As doenças cardiovasculares são mais frequentes na idade adulta. O enfarte do miocárdio não é exceção. Caracteriza-se pela obstrução das artérias coronárias que asseguram a irrigação sanguínea do músculo cardíaco. Esta oclusão deve-se á deterioração progressiva destes vasos sanguíneos por um fenómeno que designamos por aterosclerose. Este processo pode afetar outras artérias do organismo, desenvolvendo-se de forma mais acentuada no adulto, podendo ser acelerado quando existem fatores de risco potenciadores desta doença.
Contudo existe evidência de que a deterioração das artérias pode iniciar-se precocemente, ainda na infância. Sabemos que existem formas de condicionar e atenuar esta evolução. Quando o enfarte do miocárdio ocorre no adulto a situação é entendida com uma certa normalidade. Quando o enfarte atinge um adolescente gera surpresa e perplexidade, por ser uma situação pouco comum.
O QUE PODE LEVAR A QUE ISTO OCORRA?
O EAM (enfarte agudo do miocárdio) no adolescente é raro. Todos ficamos consternados quando é veiculada a noticia da morte súbita de um jovem como consequência desta doença. É pouco comum mas pode acontecer em resultado da deterioração precoce das artérias coronárias.

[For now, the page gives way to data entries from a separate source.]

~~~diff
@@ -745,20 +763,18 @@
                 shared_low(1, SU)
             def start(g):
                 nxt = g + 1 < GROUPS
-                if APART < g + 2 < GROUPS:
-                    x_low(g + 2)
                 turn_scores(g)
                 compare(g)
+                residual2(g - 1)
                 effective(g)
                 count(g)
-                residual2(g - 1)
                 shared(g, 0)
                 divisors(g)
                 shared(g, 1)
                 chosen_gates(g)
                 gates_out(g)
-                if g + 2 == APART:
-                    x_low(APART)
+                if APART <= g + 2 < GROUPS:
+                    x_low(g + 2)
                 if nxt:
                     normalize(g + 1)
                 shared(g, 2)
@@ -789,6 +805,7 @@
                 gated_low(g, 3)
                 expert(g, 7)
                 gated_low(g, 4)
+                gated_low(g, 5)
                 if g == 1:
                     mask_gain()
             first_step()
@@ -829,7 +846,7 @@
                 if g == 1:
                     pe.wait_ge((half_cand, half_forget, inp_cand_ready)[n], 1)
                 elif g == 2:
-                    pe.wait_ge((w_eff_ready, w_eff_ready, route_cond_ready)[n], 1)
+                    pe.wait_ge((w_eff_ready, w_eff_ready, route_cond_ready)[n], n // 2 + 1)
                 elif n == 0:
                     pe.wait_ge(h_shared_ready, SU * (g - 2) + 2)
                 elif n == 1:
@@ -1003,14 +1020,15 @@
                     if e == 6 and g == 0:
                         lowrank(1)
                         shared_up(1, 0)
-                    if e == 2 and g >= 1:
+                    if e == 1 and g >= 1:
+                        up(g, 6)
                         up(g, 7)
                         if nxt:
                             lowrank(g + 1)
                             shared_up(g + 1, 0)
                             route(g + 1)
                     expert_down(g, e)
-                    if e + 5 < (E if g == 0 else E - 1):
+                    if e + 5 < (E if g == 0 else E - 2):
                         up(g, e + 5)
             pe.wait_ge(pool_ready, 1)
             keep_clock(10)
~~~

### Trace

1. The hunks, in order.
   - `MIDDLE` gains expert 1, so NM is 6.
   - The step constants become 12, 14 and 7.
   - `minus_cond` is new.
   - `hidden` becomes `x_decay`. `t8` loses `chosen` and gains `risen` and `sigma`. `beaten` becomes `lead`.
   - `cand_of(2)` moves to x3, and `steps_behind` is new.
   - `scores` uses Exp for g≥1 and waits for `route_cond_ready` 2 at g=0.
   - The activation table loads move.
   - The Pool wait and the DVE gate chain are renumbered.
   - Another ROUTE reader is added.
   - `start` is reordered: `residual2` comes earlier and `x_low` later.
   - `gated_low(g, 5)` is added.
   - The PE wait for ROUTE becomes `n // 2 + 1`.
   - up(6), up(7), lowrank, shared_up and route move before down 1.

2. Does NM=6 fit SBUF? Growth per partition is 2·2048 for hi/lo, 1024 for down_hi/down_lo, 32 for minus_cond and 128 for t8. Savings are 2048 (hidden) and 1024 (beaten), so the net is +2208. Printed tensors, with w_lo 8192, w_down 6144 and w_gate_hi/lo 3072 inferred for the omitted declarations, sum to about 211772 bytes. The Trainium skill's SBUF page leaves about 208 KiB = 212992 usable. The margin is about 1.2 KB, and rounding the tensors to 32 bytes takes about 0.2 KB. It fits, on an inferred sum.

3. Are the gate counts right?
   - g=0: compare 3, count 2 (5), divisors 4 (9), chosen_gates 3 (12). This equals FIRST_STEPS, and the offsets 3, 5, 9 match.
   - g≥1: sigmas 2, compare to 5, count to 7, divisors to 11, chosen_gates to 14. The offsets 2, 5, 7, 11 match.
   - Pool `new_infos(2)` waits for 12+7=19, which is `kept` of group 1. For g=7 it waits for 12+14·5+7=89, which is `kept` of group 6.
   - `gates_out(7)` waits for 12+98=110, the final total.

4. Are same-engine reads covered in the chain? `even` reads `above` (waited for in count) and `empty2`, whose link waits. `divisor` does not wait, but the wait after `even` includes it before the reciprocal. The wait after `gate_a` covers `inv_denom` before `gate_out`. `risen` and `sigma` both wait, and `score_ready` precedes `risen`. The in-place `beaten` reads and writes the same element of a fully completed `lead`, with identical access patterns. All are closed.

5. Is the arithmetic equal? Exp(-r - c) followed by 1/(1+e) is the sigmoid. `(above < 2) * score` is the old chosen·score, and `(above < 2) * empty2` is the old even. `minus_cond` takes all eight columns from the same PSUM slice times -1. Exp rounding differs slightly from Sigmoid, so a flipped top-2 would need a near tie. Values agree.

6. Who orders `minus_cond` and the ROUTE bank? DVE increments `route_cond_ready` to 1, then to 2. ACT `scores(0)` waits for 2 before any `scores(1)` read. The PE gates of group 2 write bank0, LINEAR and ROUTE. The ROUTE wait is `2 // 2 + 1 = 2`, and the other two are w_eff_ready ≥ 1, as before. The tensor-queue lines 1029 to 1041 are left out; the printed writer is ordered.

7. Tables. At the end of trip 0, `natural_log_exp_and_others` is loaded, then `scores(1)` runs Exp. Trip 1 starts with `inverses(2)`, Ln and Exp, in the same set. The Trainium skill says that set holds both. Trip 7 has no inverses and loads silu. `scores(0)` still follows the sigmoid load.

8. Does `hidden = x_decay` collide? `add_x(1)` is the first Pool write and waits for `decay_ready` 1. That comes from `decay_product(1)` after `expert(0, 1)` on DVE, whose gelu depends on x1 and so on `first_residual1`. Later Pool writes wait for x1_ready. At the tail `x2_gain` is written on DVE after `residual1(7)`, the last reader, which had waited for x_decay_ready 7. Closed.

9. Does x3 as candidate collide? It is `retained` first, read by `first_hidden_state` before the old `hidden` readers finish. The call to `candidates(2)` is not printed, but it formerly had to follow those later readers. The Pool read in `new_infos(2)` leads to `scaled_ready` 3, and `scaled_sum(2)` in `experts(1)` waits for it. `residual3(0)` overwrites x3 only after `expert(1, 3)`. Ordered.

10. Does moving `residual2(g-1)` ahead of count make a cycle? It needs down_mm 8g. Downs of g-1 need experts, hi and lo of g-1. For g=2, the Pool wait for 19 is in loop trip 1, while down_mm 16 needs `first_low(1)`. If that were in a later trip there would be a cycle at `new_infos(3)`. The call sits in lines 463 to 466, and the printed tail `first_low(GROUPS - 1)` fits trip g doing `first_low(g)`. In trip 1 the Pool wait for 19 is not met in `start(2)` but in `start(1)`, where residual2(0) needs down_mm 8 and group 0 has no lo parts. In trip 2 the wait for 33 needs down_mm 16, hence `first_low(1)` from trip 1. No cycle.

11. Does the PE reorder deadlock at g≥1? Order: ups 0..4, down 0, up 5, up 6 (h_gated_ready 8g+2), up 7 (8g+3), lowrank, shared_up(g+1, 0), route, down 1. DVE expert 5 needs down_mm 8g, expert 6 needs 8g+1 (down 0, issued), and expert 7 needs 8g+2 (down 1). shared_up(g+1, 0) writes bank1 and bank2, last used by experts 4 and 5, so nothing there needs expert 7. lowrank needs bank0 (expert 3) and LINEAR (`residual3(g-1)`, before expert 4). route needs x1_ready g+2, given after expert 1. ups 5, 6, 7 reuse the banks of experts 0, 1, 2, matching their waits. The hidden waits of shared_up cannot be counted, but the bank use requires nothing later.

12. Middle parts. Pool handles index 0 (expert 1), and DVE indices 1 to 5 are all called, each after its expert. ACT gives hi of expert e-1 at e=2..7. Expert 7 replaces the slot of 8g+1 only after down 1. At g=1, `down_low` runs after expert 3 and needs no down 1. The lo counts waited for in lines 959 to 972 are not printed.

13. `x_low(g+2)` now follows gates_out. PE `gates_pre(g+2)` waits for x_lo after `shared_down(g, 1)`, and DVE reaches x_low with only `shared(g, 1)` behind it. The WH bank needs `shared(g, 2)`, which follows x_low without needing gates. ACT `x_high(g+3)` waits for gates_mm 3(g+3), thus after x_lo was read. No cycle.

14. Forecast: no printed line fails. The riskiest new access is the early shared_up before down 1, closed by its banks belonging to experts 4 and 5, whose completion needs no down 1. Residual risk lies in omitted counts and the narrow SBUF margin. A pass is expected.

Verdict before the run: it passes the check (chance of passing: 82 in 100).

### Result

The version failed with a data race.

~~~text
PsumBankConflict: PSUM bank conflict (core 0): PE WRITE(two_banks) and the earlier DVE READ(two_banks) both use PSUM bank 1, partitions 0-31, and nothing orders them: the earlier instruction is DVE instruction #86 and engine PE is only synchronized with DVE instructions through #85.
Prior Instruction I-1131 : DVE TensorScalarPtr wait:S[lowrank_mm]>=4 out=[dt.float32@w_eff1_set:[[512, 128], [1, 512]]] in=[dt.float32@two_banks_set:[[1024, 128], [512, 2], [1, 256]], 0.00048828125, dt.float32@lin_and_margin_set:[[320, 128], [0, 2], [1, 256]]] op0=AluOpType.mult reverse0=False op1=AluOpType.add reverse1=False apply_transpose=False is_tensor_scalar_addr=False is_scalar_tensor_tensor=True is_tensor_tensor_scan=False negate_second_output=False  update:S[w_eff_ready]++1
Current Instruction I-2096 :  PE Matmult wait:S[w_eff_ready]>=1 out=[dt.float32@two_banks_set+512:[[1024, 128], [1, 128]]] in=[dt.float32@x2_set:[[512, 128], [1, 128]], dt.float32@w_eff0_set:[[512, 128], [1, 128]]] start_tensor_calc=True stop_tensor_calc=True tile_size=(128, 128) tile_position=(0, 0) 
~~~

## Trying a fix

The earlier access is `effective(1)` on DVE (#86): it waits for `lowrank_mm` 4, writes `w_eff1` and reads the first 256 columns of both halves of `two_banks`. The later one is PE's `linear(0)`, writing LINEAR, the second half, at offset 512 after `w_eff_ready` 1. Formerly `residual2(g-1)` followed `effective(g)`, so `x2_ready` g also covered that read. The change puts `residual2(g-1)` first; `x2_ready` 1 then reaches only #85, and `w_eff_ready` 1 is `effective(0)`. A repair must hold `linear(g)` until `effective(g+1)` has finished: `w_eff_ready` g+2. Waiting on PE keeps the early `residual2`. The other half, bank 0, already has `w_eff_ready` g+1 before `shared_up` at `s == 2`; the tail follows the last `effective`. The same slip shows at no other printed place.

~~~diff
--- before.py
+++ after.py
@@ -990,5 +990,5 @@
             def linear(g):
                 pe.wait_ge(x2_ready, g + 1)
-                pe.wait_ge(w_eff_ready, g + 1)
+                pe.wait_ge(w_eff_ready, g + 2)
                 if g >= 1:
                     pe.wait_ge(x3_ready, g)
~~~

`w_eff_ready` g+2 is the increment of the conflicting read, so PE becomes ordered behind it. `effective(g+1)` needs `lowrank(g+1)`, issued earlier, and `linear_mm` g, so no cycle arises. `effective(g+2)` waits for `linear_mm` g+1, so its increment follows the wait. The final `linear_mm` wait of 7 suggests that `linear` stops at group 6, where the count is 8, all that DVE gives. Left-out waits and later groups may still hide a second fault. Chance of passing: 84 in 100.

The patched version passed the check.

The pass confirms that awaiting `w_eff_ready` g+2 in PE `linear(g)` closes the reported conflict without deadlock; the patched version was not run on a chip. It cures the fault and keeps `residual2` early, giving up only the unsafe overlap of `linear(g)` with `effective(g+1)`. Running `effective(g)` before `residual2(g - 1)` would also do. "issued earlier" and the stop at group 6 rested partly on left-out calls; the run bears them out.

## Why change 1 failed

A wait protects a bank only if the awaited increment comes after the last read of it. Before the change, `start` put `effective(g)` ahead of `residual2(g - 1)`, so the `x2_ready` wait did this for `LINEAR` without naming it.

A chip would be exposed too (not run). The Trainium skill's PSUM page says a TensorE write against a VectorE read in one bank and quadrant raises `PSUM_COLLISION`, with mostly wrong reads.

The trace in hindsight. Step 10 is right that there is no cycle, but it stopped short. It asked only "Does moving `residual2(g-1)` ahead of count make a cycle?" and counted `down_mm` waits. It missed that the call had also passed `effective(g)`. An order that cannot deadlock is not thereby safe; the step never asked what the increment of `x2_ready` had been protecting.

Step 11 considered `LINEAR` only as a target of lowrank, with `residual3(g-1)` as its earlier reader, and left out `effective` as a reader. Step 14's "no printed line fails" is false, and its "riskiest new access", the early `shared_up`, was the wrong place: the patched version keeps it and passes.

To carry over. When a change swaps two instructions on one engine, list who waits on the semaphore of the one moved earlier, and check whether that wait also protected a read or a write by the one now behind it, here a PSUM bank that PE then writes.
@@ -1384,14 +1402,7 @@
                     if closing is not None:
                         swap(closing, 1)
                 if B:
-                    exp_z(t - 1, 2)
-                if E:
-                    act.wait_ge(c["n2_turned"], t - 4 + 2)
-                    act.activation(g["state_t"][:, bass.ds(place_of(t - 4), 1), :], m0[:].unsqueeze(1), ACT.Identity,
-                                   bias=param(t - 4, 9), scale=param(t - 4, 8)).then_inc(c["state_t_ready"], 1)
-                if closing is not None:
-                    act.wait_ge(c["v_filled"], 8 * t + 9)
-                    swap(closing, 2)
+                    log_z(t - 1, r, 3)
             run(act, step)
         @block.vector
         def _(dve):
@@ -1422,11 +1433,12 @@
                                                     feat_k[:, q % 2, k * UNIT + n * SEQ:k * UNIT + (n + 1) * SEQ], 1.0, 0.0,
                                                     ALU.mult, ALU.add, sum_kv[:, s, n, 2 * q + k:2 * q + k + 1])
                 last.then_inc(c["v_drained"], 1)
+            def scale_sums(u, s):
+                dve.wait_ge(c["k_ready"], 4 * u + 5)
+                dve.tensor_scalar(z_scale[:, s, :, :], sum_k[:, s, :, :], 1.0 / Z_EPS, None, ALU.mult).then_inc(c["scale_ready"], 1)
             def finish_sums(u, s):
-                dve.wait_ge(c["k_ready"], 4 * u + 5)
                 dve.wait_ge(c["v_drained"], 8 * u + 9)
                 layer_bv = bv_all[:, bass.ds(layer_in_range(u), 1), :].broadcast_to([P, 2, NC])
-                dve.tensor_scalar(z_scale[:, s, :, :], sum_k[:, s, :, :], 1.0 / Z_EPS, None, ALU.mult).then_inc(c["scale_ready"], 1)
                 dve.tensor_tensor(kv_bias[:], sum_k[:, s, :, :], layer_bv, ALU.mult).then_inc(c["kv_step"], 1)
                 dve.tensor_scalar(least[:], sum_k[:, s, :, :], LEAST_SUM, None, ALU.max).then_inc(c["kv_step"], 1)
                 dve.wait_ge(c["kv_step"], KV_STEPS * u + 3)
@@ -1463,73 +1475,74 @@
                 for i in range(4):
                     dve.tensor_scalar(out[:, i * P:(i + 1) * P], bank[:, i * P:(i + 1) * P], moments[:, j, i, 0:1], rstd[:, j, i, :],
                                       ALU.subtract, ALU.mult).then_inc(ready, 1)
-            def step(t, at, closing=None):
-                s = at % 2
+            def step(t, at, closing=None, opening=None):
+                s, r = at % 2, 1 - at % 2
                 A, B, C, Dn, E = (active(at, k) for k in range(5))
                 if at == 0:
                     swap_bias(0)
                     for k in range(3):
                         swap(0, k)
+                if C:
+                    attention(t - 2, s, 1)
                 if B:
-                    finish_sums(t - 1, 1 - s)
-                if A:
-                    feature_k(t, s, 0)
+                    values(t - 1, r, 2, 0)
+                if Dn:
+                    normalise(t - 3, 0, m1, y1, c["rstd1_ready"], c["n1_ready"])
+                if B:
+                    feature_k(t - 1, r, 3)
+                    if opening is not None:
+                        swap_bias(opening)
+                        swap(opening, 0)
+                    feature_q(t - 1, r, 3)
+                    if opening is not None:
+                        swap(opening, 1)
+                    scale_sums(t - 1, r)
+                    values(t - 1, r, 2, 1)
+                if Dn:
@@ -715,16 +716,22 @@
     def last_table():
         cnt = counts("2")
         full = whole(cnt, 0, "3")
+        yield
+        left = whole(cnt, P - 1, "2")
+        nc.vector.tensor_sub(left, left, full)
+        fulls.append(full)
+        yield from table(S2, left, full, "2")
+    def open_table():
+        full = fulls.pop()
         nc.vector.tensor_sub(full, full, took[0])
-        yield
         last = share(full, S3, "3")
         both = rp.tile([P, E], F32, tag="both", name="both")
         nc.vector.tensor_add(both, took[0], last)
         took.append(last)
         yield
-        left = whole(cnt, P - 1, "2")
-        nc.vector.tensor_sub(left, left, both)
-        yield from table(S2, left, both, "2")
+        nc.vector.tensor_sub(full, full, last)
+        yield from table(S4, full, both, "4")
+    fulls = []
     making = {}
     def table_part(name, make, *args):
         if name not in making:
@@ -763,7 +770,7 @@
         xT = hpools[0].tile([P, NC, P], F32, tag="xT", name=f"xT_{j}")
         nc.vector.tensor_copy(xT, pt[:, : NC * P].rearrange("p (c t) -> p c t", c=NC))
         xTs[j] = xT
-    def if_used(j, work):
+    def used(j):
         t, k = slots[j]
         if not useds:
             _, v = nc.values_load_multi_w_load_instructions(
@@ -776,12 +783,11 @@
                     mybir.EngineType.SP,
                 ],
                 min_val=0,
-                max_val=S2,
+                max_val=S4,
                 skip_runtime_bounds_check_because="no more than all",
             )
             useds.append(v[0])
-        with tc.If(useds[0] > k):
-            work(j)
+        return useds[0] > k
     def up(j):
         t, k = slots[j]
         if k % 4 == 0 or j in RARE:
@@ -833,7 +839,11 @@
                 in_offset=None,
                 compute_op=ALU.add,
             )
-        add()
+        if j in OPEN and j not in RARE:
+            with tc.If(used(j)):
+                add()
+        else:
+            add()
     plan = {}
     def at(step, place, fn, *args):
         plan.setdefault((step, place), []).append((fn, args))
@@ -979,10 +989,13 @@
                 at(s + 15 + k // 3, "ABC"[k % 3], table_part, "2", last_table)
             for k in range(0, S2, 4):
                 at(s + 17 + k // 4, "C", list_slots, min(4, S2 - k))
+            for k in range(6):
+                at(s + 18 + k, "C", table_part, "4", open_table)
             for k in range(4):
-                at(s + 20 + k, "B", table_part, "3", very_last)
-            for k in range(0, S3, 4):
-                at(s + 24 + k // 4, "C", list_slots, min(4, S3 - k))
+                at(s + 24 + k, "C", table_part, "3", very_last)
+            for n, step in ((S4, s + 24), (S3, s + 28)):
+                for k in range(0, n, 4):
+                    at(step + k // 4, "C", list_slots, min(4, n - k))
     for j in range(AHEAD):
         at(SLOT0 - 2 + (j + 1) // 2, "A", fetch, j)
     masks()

As razões são diversas, mas estão na generalidade intimamente ligadas ao estilo de vida, o qual pode ser modelado por nós de forma a minimizar esta ocorrência.

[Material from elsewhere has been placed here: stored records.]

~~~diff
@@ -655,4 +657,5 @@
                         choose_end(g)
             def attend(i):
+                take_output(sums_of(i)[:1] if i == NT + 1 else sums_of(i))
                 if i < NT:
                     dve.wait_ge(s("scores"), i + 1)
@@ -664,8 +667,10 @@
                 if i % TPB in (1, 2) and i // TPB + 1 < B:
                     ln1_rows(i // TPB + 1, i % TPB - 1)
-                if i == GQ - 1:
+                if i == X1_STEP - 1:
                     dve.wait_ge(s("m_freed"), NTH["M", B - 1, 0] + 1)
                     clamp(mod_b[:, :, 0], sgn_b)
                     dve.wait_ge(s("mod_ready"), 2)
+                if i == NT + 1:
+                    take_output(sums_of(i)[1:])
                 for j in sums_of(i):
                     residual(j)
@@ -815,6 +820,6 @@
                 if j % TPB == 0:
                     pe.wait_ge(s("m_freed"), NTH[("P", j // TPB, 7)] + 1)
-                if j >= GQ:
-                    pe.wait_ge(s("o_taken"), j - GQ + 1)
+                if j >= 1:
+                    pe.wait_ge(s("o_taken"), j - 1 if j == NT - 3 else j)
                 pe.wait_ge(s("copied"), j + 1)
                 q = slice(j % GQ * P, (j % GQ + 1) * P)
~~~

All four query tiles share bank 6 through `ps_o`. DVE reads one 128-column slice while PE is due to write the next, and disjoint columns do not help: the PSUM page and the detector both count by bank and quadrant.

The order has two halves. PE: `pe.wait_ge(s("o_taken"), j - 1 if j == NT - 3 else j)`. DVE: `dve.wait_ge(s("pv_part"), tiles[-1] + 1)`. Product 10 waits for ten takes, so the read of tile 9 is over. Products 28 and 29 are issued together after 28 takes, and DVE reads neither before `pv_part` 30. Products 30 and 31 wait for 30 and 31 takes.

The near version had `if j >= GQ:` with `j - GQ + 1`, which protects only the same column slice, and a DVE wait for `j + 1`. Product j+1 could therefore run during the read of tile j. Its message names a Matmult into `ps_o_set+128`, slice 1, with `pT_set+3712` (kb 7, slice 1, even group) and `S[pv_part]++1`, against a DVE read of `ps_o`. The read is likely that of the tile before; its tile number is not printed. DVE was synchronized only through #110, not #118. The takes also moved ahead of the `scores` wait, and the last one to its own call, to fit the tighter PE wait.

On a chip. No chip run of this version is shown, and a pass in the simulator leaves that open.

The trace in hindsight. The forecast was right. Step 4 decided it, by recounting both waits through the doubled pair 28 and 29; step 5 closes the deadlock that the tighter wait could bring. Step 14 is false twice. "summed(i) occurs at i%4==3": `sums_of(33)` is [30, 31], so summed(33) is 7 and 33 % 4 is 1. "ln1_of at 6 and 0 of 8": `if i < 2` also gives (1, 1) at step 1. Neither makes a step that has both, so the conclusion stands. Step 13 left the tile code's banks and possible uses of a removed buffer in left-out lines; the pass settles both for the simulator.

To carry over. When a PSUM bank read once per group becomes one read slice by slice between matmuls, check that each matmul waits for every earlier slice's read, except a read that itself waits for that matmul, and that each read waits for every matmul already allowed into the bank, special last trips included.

Excluindo as anomalias congénitas das artérias coronárias, ou aquelas doenças congénitas do coração que podem condicionar alterações graves destas artérias e ainda uma doença especifica que pode resultar em enfarte do miocárdio e que é a Doença de Kawasaki, a grande maioria da doença coronária é adquirida e resulta de um conjunto de fatores de risco que isoladamente ou em associação com o estilo de vida podem afetar diretamente a estrutura e a função destas artérias.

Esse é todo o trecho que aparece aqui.